---- TASK MATERIAL

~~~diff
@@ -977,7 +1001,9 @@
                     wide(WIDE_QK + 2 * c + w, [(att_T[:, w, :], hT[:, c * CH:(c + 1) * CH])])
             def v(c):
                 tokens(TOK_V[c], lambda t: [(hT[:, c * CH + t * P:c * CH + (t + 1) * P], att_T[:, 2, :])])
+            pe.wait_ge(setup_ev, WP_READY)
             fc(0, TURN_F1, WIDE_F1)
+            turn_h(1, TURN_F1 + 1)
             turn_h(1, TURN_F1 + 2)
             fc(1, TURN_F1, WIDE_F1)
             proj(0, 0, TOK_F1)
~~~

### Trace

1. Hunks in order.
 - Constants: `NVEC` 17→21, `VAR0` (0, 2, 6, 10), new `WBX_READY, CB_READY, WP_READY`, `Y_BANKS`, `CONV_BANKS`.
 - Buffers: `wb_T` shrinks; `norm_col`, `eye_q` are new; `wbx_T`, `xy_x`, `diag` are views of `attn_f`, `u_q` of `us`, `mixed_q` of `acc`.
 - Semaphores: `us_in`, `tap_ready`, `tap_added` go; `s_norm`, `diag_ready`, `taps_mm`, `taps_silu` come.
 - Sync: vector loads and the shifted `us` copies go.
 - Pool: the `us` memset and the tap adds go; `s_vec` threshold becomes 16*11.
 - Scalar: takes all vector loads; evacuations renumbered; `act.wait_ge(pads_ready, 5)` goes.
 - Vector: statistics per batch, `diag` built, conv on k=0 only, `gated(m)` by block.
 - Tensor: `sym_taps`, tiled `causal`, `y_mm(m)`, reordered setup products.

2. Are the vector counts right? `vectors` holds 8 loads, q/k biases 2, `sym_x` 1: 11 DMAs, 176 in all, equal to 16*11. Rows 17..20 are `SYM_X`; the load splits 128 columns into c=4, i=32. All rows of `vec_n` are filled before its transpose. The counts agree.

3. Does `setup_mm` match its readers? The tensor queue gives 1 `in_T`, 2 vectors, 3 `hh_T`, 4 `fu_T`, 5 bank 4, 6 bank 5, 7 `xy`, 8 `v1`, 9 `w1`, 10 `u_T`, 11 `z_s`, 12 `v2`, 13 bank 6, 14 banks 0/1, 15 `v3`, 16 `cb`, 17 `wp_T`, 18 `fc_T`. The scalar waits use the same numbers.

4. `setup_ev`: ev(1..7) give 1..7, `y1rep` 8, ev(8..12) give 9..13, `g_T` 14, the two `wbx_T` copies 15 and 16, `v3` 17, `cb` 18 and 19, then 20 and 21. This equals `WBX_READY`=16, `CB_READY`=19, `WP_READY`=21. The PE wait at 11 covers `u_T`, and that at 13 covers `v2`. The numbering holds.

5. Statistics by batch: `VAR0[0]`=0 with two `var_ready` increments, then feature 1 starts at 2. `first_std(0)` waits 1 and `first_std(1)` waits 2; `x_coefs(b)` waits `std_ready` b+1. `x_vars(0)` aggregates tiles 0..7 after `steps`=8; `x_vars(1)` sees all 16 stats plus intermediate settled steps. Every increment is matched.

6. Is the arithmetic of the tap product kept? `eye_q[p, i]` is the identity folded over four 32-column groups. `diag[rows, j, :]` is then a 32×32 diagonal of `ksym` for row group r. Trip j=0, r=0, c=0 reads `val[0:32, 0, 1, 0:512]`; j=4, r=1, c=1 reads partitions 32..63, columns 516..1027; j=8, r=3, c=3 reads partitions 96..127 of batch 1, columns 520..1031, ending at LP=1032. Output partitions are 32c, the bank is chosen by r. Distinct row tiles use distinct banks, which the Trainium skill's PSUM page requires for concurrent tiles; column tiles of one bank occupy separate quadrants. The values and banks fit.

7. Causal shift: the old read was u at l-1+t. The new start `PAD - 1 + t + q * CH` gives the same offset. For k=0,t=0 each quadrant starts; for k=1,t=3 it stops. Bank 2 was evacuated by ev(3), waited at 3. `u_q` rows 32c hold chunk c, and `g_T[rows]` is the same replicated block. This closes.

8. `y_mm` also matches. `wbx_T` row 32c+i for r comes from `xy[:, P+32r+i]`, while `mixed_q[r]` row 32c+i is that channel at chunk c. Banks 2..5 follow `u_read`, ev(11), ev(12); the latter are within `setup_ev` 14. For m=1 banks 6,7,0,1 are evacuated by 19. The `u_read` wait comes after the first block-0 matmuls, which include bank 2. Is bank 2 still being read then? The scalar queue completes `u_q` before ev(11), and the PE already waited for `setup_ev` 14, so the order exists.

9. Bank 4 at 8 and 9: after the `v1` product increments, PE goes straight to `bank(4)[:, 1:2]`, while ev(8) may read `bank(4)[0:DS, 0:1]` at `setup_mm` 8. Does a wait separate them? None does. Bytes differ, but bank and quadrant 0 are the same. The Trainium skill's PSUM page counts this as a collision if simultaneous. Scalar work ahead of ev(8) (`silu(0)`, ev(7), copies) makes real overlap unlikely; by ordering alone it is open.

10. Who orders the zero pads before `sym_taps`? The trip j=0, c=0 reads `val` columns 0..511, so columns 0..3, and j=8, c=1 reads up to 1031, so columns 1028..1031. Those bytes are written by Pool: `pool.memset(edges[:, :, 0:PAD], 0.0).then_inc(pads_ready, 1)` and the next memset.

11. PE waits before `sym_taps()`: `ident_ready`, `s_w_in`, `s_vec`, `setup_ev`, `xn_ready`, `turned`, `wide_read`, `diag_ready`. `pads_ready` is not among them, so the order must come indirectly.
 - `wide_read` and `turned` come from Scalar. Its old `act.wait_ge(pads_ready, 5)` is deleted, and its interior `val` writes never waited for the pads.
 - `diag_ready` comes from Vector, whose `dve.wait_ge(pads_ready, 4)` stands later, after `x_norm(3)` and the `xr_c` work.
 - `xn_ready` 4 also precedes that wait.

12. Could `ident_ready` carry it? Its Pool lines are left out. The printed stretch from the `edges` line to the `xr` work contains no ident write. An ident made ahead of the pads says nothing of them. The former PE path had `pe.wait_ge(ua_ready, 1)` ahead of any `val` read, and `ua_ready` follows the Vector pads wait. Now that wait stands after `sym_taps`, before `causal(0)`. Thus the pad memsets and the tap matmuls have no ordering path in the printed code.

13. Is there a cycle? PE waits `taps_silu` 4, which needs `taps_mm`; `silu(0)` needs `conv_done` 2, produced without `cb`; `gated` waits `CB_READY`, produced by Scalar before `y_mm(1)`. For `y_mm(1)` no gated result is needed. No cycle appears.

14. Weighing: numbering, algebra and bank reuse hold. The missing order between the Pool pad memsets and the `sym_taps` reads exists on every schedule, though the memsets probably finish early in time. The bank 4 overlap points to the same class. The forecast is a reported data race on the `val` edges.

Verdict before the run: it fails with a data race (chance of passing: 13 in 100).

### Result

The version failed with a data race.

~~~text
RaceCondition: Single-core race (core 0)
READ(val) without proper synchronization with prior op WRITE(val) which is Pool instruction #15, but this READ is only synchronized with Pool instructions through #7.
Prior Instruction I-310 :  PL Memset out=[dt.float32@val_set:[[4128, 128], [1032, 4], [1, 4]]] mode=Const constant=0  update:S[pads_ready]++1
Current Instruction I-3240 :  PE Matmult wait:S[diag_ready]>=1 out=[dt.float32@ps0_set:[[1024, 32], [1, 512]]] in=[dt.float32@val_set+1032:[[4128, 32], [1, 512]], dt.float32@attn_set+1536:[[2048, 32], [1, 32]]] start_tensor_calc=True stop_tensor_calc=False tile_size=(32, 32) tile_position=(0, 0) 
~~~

--------

• [THE PROBLEM] Of the entries above, transcribe exactly those lines that fall between the line containing "14. Weighing: numbering, algebra" and the line containing "Prior Instruction I-310", together with those two lines.

• [TASK RESULT]
14. Weighing: numbering, algebra and bank reuse hold. The missing order between the Pool pad memsets and the `sym_taps` reads exists on every schedule, though the memsets probably finish early in time. The bank 4 overlap points to the same class. The forecast is a reported data race on the `val` edges.

Verdict before the run: it fails with a data race (chance of passing: 13 in 100).

### Result

The version failed with a data race.

~~~text
RaceCondition: Single-core race (core 0)
READ(val) without proper synchronization with prior op WRITE(val) which is Pool instruction #15, but this READ is only synchronized with Pool instructions through #7.
Prior Instruction I-310 :  PL Memset out=[dt.float32@val_set:[[4128, 128], [1032, 4], [1, 4]]] mode=Const constant=0  update:S[pads_ready]++1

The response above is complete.